A surprising number of pregnant women—about 1 in 2,500— are in denial about their pregnancy until birth
Fascinating, but extremely hard to read, especially as my infant daughter slept on my chest.
From my friend Oriana: The more males and females of a bird species look alike (e.g. cranes), the more likely they are to mate for life. The more males and females of a bird species look dissimilar (e.g. mallards), the more likely they are to be promiscuous.
The oldest bond in the world dates from December 10, 1624; pays €13.61 of interest a year. From the FT via The Browser.
Worth your time
Ben James on Fusion. Can’t wait to read the rest of his guides.
Some thinking on how companies get penalized for trying to be more sustainable by the Green Beauty Community. I do think that one reaction to the backlash on greenwashing has been some companies pulling back from talking about what they’re doing.
My coding stack as of December 2024 looks like this:
I keep a running Google doc that functions roughly like a PRD:
What’s the product — what’s the vision, where does it stand today, what am I building towards
What’s the current project — e.g., set up a system for taking a pdf, extracting the text, and then organizing it in a way that’s useful to the rest of my app
What’s part of the current project am I working on — at the moment, squashing a bug related to super large files
Any files that I can’t upload directly to the Claude project (e.g., my prisma database schema)
I have this connected to a Claude project so it stays synced. In this Claude project, I’ve got the ~5-10 most critical files for the project at hand also uploaded.
In my Claude project, I’ve got some background information about my tech stack (e.g., NextJS app, I’m using yarn, not npm, I’m on a mac) and some guidance (I want you to challenge my thinking rather than flatter me; ask questions if you have them; I prefer simple solutions).
I sit down and start chatting with Claude on whatever I happen to be working on (at the moment, uploading PDF files and extracting key data). I chat through different considerations and then create or update a file. I’m using Cursor as my text editor, but really only rarely using the AI features at this point as I was running into too many places where it would spiral off and start making changes I didn’t need and couldn’t follow. Claude feels better at staying on the task at hand. I probably won’t re-up my subscription when it’s done.

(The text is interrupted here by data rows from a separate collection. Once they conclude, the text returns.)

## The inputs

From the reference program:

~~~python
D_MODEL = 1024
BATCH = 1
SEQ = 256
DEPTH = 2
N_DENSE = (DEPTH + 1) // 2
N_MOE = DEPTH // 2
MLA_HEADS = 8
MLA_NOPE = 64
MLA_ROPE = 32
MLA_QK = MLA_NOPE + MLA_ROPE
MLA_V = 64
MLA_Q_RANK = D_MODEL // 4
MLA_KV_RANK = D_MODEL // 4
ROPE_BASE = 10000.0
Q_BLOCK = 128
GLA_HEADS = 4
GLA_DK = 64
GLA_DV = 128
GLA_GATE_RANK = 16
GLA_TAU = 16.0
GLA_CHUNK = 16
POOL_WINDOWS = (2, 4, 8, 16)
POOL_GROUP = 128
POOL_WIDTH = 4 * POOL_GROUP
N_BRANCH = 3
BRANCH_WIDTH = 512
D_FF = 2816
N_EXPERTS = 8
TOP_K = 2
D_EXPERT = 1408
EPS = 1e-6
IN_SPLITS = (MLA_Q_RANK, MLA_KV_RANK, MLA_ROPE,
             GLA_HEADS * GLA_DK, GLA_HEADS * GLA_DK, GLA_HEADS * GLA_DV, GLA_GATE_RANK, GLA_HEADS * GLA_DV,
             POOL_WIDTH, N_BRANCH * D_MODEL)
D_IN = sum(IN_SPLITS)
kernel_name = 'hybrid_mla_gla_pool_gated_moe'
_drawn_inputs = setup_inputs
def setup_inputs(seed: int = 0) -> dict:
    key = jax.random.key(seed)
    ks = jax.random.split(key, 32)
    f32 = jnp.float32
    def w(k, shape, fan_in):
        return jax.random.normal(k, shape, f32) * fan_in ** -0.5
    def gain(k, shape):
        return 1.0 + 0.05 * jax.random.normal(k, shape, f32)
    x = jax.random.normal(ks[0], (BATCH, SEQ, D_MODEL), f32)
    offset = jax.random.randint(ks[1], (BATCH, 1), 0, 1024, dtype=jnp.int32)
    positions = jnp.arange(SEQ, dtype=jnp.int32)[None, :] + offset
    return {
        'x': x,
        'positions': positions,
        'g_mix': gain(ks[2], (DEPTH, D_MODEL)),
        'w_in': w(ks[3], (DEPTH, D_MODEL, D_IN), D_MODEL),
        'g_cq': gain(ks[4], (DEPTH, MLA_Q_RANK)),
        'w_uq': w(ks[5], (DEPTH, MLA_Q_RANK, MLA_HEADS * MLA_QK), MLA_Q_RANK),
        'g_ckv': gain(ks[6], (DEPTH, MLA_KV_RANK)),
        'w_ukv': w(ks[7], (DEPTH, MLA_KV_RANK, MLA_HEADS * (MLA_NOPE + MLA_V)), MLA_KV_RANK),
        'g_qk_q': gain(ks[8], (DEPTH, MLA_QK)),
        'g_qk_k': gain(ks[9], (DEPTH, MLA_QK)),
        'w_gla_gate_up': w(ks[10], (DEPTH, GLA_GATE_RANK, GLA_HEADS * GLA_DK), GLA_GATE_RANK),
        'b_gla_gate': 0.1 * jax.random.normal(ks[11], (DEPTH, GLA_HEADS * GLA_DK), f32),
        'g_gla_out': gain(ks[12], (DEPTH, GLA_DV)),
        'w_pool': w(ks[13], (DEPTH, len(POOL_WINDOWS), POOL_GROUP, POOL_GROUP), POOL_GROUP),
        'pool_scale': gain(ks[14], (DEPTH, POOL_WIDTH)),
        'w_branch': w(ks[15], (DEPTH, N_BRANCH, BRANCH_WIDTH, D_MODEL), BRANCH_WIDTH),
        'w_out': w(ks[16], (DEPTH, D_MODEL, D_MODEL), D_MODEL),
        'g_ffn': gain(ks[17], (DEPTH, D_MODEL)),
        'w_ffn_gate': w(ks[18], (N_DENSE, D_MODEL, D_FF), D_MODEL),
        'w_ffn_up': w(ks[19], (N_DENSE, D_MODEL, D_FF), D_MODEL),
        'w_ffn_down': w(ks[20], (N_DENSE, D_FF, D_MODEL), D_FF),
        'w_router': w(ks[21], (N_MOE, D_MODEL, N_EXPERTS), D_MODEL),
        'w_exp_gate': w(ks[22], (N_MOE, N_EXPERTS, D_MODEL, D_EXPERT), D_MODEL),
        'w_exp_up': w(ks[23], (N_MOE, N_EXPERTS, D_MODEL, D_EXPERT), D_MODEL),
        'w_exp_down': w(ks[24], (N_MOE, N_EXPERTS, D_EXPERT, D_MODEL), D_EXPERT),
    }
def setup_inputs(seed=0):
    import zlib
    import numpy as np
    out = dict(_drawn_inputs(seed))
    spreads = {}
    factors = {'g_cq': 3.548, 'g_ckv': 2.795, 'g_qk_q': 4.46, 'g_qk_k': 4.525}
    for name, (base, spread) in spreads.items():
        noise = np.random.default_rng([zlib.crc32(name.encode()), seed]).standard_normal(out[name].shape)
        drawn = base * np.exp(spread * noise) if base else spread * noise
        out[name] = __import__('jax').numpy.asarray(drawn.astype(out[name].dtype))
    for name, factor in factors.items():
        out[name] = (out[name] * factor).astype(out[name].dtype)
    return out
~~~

I usually code in 2-3 hour blocks. When one of these blocks is ending, I ask Claude to summarize what we’ve been working on:
What we accomplished today
What the next steps are
What the 5 most important pieces of context would be for them to get started again
I then paste this into my Google doc and I’m done for the day, picking back up at the beginning the next day.
The first part of the book was too dense for me. But when the book gets into how the Montessori classroom works, the role of the child and the role of the teacher, it really shines. It is a continuous struggle for me not to expect my children to behave as adults.
Some gems:
Children are taught to speed up their performance by an emphasis on completing a task or test accurately within a fixed time. The young child has, in his own view, all the time in the world. And he needs this time. And he needs this time. The number of perpetually harassed mothers who tell their children to stop dawdling and get it finished, whether ‘it’ be supper or dressing, is legion.
The action has merit above and beyond the actual physical fact of the child’s accomplishment. It has the merit of allowing the child to participate in the society in which he finds himself, not at the level of an adult, but at the level of an emerging individual. The importance of a strong sense of self can be seen when we think of the tasks which will be demanded of an American child of three in a few short years. The ability to work independently, to continue to accomplish, whether or not the adult is physically present at one’s elbow at all times, the ability to initiate work because one has had previous successful experience, are important learning skills for a child. Many children are so conditioned by adults that they will refuse to attempt anything new until they have been given either explicit directions by an adult or, what is more frequent, explicit approval to do so by an adult.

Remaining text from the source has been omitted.